Friday, May 30

String Vests Are The New Black

by Emma J. Lannie


When your boyfriend dies you will lean against the wall, unable to support your own weight. After a while, you will slip to the floor and fold in on yourself, as though letting your body keep a body shape is too much now.

You will be aware of a noise, a low guttural moan that months later you will realise was coming from you, from somewhere inside that never learned to speak.

You will shut out everyone you know except his best friend, and you will ask this friend to tell you, over and over, things your boyfriend said about you, how he felt. Later, you will find yourself in bed with this friend, with the both of you trying desperately to reach inside the other, trying to snatch out fragments of who he was.

You will never talk about this.

At the funeral, all the seats will be taken by people he worked with. You won’t recognise any of them. He didn’t socialize with people from work. They are all strangers. You will stand at the back of the crematorium next to the tape deck. You will be standing with his friends, with people who loved him, wondering why these strangers from his workplace have taken up all the seats.

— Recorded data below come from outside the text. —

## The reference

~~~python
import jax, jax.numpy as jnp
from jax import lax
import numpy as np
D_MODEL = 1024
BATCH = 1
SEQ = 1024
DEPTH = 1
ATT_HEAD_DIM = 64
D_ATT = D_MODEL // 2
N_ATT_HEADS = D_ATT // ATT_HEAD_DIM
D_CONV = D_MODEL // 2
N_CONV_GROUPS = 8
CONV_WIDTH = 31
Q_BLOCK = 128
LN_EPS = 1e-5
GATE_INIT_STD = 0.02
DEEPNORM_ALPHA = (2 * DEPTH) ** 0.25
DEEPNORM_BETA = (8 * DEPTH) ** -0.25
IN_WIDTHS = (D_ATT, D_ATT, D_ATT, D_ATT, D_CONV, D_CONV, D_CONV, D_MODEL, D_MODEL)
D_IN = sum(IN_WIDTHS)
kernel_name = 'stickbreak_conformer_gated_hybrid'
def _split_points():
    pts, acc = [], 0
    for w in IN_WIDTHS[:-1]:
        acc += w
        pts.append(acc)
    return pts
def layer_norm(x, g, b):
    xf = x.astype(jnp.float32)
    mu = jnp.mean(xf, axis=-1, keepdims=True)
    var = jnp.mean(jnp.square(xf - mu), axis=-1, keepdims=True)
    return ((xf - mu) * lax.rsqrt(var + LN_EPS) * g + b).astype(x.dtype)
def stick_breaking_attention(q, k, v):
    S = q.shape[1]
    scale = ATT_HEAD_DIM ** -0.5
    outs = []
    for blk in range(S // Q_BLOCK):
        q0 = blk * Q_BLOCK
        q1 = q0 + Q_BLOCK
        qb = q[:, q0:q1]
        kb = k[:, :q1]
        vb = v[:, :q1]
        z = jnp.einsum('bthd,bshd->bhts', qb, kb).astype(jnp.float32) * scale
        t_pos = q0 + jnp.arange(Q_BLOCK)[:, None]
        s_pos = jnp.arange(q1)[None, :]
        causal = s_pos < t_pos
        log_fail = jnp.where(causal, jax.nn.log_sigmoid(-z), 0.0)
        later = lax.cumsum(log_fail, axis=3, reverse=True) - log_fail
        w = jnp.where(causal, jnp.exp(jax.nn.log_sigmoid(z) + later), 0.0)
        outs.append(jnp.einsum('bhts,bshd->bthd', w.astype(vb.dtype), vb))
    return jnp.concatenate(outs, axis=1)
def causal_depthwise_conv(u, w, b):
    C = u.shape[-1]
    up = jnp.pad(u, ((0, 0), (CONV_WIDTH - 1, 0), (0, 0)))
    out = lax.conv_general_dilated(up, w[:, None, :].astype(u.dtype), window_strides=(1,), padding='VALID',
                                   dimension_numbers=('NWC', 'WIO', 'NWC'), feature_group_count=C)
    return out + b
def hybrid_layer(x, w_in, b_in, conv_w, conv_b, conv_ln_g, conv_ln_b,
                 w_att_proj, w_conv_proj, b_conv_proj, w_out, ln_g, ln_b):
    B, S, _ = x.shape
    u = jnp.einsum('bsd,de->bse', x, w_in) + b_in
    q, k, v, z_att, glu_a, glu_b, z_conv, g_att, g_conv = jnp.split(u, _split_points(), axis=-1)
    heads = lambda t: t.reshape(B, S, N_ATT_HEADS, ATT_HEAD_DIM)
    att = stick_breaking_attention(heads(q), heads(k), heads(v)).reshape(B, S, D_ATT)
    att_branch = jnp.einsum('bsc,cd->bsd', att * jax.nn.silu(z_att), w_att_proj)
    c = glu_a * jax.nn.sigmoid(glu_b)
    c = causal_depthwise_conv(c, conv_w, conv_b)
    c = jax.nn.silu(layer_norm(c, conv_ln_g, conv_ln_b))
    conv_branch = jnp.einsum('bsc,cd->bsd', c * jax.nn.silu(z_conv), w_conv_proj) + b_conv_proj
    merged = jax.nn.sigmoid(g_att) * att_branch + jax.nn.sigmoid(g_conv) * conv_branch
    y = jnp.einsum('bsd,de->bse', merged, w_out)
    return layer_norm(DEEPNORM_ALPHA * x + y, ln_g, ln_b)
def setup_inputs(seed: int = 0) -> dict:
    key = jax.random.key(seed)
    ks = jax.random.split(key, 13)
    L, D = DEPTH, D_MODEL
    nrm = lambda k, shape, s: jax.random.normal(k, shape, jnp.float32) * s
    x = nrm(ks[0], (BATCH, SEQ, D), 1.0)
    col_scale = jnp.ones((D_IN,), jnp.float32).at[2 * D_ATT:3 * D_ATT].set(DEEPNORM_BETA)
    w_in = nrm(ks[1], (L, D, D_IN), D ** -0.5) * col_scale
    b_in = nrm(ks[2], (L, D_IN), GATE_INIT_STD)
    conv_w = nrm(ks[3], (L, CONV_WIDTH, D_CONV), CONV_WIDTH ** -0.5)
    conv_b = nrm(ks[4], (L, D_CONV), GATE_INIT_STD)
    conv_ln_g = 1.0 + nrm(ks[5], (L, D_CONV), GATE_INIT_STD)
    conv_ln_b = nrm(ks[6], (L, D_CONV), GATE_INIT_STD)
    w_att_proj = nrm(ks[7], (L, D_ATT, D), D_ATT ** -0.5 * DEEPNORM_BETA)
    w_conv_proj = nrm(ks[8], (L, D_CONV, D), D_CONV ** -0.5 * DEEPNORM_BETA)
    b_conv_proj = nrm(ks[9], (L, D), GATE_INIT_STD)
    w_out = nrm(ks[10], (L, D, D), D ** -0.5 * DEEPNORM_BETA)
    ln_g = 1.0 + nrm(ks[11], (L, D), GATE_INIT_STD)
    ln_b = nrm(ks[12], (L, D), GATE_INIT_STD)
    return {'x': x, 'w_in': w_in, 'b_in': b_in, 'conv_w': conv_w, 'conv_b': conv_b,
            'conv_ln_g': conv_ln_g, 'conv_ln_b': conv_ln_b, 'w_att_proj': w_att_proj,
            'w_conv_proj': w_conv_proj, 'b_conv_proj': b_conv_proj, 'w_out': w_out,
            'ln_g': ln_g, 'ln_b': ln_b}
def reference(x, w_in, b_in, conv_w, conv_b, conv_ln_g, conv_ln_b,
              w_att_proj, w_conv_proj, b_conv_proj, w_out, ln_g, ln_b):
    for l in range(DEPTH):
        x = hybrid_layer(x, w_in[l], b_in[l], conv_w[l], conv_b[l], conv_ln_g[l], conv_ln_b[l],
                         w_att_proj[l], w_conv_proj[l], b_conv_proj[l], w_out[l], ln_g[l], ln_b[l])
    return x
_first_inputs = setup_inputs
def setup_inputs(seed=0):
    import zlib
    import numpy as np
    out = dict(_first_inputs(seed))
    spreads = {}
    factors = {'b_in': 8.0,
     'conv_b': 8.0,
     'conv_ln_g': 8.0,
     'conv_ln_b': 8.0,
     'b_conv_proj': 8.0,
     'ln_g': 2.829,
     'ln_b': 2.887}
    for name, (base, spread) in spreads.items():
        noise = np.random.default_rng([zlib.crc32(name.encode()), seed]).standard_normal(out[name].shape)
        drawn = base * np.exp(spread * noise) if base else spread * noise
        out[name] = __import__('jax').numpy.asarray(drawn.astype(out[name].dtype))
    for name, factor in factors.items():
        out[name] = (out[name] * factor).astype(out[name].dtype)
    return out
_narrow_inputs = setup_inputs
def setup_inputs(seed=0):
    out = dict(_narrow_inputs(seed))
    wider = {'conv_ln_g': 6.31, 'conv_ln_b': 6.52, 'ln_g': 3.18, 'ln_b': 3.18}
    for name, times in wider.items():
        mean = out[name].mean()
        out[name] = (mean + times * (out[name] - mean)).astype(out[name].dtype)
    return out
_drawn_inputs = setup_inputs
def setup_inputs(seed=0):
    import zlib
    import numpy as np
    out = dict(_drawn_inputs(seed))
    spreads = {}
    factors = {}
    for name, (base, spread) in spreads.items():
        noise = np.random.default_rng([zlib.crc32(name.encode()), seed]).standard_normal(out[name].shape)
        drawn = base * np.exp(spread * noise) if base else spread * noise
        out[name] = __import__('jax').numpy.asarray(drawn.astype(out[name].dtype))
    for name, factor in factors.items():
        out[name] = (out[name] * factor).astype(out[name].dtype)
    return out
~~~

None of you will be wearing black. As previously agreed. In the seats, the people from the place where he worked will have got it all wrong, they will be cloaked in it. One of his friends will be wearing shorts and a string vest. He will do this out of love for your boyfriend, but none of the people in black will understand this. They will tut and mutter about disrespect.

The man will fumble with the cassette. The song is a song that meant a lot. You will cry uncontrollably for the next hour, even when the funeral is over, even when you’re under a tree in the Peace Garden feeling a lack of everything.

It will pass.

For the first year you will feel as though you are walking through treacle. You will kiss a lot of boys. Some of them will fall in love with your sadness. You will be indifferent.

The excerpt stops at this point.